Album Review: Foo Fighters - Medicine At Midnight (2021)

By Paul Rigg

A Steady Ship in Strange Seas 

Despite Medicine at Midnight
(5 February 2021; RCA Roswell) being both recorded and released in very strange circumstances, Dave Grohl has remained on course to produce another solid Foo Fighters album. “I think the reason why we’re still here is because we disconnect ourselves from the popular stuff that’s going on,” he says.
       

The first strange occurence was that the album was recorded in what sounds like a large old haunted house in Encino, Los Angeles. “I knew the vibes were definitely off, but the sound was fucking on. We would come back to the studio the next day and all of the guitars would be detuned. Or the setting we'd put on the [mixing] board, all of them had gone back to zero. We would open up a
Pro Tools session and tracks would be missing. There were some tracks that were put on there that we didn't put on there,” says Grohl, who also says he recorded ‘unexplainable’ video footage at the time, but has not been allowed to release it.
     

       

The second other-worldly event in this album’s birth has been the Covid-19 pandemic, which meant that the global tour to celebrate the 25th anniversary of the band’s formation had to be postponed.      

A further twist in the tale is that Grohl has described Medicine at Midnight as the Foo Fighter’s Let’s Dance, and suggested that the band have pivoted towards a more Bowiesque pop sound. It is true that the drummer on Let’s Dance, Omar Hakim, appears on many of the tracks and that producer Greg Kurstin (Adele) favours a more commerial sound, but fans need not be concerned that the band have abandoned the big rock riffs, because they haven’t. The Foo Fighters may flirt with other sounds but they know what they do best, and they do it here.   
      
        

Grohl laid down the basic tracks for this record before turning to his band to help develop them. In this he was well-served by long-time members Pat Smear and Chris Shiflett on guitar, Taylor Hawkins on drums, Nate Mendel on bass and Rami Jaffee on keyboards. Among the dozen or so other artists in support, it is perhaps also worth highlighting the names of Barbara Gruska of Belle Brigade renown, and the frontman’s 14 year old daughter, Violet Grohl.
        

In fact it was Grohl’s eldest daughter who inspired the anthemic Waiting on a War, when she asked her father a few years ago whether the world was heading for war. This evoked his own boyhood fears as he wondered about where the planet was heading. On a live version of the track Grohl can be seen starting the song on his Gibson Elvis Presley Dove acoustic before it builds into a crescendo of noise, which presumably echoes his childhood anxieties and, by extension, those of all children.
      

       

The album kicks off however with Making a Fire, with the Foos’ familiar heavy rock beat and guitar accompanied by a naive sing-along chant. This is followed by the
much stronger Shame Shame, which finds Grohl crooning rather than growling, but it has an anthemic quality to it and could prove to be another staple in their future live sets.
      

Cloudspotter
and the title track are more funky offerings and reflect Grohl’s observation that the album has a more ‘Bowie feel’ to it.
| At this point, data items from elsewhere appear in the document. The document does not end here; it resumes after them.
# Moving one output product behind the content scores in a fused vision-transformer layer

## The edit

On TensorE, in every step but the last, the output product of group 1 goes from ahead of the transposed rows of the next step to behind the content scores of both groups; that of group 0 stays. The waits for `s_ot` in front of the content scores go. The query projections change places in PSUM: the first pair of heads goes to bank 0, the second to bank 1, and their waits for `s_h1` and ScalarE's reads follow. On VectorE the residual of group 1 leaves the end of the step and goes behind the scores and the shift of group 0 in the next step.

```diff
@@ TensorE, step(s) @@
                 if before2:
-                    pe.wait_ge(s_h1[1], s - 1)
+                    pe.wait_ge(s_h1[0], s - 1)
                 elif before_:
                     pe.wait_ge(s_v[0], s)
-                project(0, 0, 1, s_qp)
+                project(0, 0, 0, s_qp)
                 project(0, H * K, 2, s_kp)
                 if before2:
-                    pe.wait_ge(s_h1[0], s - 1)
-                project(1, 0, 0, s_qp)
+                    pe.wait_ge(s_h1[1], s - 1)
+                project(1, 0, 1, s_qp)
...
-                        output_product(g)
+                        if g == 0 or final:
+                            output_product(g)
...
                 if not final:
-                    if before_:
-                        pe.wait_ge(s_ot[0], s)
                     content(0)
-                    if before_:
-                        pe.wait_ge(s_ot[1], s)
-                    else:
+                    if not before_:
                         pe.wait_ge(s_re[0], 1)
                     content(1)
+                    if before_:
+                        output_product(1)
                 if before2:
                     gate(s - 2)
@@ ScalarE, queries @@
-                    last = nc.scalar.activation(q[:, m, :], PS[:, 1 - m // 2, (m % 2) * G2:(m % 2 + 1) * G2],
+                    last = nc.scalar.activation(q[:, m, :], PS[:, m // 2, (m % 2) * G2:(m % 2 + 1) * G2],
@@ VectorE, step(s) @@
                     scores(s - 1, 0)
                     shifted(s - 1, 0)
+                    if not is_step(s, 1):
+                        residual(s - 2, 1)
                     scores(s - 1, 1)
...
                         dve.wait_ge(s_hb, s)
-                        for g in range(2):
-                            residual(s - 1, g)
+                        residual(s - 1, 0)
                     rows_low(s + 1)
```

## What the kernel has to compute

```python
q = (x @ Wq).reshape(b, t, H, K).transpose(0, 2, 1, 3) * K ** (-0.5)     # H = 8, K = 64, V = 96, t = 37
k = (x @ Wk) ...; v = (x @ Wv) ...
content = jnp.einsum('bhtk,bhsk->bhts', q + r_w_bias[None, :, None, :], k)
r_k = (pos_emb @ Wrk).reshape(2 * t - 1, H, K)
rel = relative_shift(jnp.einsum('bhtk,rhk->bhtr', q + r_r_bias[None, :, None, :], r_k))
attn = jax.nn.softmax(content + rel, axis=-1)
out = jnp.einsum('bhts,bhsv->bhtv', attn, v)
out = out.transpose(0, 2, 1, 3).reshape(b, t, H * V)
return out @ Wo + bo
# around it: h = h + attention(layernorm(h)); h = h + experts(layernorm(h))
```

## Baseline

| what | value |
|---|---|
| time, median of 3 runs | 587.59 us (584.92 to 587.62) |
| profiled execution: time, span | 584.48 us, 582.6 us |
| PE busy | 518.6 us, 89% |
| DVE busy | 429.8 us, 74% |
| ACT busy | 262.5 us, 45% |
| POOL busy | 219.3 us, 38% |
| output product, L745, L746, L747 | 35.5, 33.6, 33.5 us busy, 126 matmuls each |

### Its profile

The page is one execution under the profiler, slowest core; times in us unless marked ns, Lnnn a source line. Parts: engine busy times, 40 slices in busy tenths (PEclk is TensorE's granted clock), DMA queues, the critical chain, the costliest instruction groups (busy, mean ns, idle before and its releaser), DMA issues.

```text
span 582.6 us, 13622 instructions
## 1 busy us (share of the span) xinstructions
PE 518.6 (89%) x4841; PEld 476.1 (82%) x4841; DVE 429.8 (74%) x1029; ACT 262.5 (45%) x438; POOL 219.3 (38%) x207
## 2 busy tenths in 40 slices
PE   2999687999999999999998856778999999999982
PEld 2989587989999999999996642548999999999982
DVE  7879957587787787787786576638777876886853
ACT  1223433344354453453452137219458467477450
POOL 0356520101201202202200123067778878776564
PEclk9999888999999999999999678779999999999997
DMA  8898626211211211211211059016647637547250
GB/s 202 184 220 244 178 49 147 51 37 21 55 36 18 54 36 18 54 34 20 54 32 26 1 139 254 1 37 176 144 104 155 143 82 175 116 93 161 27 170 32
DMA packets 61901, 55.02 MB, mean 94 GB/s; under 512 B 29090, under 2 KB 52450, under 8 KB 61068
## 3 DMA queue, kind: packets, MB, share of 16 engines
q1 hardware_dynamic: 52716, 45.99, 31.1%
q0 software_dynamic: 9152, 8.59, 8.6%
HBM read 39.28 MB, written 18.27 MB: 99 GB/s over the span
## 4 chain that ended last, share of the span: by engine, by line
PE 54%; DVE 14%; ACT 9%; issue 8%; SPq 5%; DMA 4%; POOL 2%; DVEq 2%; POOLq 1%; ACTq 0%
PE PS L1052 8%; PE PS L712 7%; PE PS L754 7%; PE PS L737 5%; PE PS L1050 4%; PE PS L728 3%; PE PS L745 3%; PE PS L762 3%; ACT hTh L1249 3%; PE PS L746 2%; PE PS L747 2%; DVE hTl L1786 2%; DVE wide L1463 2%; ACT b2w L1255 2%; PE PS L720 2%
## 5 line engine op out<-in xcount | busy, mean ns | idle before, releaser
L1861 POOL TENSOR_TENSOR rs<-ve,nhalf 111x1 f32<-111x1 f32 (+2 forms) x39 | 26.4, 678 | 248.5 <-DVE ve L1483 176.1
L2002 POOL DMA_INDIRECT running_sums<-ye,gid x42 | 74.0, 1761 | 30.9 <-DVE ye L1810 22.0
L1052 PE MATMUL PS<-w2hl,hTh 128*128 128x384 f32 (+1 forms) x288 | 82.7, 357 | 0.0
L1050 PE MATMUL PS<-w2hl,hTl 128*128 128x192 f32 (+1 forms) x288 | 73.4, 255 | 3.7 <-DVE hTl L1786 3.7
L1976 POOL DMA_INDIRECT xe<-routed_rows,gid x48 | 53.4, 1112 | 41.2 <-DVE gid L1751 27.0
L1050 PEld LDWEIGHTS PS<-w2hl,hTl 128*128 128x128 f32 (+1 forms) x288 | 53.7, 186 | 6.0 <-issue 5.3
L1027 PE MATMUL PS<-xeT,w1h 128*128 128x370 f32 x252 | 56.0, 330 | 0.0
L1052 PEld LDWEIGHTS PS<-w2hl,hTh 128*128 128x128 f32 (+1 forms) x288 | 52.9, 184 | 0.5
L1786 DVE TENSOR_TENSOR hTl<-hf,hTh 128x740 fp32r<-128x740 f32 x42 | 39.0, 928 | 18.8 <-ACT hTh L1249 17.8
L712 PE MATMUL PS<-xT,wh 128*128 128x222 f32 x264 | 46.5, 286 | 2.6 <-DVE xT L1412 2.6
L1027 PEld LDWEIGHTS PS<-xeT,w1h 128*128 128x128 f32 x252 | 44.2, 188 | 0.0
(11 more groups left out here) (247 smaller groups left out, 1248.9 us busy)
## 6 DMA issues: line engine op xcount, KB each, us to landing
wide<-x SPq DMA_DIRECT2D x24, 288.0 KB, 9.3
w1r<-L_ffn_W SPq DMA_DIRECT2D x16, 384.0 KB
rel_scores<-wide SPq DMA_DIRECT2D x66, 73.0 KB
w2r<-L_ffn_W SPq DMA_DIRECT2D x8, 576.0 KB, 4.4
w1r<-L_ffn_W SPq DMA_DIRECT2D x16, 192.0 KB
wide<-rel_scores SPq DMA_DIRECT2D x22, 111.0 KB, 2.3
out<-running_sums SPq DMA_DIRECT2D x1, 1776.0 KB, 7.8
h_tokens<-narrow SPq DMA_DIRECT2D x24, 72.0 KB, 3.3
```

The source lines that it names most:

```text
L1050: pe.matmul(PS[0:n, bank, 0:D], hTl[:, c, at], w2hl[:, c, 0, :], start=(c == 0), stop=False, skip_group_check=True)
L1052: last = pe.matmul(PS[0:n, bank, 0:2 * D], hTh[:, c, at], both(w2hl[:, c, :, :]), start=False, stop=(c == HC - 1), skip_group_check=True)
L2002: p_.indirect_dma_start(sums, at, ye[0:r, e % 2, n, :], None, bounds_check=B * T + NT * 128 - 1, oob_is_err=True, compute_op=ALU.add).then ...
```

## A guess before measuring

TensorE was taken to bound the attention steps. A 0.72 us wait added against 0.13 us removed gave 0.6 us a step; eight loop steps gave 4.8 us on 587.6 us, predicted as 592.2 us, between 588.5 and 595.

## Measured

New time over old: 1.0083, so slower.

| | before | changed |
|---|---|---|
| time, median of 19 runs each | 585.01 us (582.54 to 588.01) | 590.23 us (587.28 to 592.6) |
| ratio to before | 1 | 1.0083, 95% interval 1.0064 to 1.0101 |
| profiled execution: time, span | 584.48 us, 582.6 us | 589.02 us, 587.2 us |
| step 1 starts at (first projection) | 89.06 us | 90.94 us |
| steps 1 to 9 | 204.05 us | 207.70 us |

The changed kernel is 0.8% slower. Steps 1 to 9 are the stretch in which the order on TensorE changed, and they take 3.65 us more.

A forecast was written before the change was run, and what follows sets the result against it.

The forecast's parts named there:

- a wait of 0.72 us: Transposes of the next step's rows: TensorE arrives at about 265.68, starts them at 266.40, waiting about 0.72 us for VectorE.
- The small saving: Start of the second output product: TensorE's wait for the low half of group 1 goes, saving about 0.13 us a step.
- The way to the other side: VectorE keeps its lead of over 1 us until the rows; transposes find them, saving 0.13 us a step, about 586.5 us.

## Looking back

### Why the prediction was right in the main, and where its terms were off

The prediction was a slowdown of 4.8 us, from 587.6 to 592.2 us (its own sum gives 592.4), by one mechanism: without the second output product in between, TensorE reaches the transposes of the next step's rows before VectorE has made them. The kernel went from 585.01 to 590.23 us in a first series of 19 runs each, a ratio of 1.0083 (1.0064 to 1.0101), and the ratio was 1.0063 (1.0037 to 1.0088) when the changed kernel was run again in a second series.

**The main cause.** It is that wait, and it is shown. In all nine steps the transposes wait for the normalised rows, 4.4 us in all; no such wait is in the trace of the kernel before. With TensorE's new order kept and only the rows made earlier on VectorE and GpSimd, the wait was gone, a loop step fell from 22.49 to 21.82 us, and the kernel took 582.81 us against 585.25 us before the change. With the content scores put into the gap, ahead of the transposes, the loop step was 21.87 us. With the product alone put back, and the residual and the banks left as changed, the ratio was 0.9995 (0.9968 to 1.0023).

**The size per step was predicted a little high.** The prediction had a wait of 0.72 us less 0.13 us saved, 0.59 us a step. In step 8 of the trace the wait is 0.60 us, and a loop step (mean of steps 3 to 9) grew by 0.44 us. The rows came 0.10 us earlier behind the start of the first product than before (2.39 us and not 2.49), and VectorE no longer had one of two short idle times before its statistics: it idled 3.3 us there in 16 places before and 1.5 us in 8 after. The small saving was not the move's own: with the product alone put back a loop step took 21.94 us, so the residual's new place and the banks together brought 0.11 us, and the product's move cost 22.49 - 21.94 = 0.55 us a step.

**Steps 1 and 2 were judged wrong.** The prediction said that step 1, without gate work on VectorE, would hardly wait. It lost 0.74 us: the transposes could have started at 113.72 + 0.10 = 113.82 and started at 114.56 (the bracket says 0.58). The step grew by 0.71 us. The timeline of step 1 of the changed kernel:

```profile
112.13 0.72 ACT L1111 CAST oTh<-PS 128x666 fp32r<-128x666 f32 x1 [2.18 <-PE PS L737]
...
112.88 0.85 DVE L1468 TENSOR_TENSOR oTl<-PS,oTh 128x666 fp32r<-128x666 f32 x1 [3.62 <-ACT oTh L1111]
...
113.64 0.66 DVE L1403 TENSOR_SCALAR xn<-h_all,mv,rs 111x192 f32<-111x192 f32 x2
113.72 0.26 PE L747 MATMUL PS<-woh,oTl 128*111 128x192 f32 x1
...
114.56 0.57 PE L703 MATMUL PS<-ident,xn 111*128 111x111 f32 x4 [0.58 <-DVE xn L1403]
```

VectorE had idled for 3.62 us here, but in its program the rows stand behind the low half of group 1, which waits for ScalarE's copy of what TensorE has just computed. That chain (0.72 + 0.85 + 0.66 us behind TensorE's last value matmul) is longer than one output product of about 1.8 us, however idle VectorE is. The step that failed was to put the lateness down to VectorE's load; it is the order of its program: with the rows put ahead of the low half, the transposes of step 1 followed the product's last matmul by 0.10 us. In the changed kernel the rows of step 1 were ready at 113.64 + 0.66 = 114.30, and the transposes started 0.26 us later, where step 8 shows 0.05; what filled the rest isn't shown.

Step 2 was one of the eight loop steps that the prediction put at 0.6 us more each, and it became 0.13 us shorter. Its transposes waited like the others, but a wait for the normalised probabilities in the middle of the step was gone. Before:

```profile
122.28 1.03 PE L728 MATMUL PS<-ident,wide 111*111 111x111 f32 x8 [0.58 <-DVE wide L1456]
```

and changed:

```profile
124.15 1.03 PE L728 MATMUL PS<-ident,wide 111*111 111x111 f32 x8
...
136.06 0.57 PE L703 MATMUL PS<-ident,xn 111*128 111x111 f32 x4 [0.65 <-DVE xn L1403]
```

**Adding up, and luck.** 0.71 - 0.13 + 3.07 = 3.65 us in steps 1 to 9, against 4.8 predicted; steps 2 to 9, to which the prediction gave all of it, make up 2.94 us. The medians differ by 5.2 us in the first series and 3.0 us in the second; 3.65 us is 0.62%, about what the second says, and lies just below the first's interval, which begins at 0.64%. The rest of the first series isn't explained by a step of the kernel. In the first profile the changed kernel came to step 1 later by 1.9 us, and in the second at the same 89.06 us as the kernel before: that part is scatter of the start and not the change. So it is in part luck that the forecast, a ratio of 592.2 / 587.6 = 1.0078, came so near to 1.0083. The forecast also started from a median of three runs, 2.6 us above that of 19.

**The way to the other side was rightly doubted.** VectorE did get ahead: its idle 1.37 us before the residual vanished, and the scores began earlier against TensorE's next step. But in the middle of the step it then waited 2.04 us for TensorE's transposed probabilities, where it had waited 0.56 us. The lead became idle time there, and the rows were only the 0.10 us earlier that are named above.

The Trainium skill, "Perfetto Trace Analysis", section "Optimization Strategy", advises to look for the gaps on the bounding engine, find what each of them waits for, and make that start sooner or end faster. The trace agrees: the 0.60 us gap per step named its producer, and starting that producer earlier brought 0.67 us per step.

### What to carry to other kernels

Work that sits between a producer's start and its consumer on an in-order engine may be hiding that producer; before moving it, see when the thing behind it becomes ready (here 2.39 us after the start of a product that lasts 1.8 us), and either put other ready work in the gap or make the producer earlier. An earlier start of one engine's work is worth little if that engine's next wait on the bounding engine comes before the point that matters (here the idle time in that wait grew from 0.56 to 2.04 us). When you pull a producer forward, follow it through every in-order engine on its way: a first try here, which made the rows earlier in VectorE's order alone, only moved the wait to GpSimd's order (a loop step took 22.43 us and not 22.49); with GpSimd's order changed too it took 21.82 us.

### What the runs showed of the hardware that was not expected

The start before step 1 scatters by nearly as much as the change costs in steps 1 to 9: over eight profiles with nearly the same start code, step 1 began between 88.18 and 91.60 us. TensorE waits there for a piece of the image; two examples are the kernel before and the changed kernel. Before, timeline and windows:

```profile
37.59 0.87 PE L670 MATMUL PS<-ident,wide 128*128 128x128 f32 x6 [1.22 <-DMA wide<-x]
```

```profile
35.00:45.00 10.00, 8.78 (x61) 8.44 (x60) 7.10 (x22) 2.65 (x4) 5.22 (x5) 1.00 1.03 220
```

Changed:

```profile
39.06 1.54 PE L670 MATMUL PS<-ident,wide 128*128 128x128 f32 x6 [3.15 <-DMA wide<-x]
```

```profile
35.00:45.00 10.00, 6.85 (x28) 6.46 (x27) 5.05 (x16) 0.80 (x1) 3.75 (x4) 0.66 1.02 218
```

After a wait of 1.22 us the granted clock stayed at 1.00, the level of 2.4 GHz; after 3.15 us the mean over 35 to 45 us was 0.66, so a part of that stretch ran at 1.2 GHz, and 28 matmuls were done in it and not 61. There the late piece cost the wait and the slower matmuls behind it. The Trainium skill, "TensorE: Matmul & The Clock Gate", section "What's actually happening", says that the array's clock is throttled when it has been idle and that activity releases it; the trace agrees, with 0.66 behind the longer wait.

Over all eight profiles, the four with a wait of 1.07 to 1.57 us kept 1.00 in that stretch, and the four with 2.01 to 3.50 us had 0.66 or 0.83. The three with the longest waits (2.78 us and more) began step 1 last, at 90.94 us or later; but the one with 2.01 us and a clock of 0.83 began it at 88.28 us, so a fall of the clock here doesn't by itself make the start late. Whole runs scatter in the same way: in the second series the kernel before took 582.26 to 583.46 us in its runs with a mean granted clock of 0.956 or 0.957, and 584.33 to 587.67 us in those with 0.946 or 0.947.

In live performances on both tracks the frontman can be seen playing his signature DG-335 electric guitar.
      

       

The Foo Fighters’ return to a heavy rock sound on No Son of Mine, which was reportedly written in tribute to Motörhead’s
Lemmy.  Grohl was a close friend of the legendary heavy metal bassist and lead singer but he doesn’t have his grit or his persona and perhaps that is why it feels like this track falls short of its ambition. The album closes on a high, however, with two infectious numbers: Chasing Birds and Love Dies Young.
      

Medicine at Midnight is not revolutionary, but neither is it intended to be. In strange and unsettling times the Foo Fighters have produced an album that is reliable and familiar but at the same time contains some welcome twists and surprises. Grohl knows what the band do best and, thankfully for their fans, they continue to do it.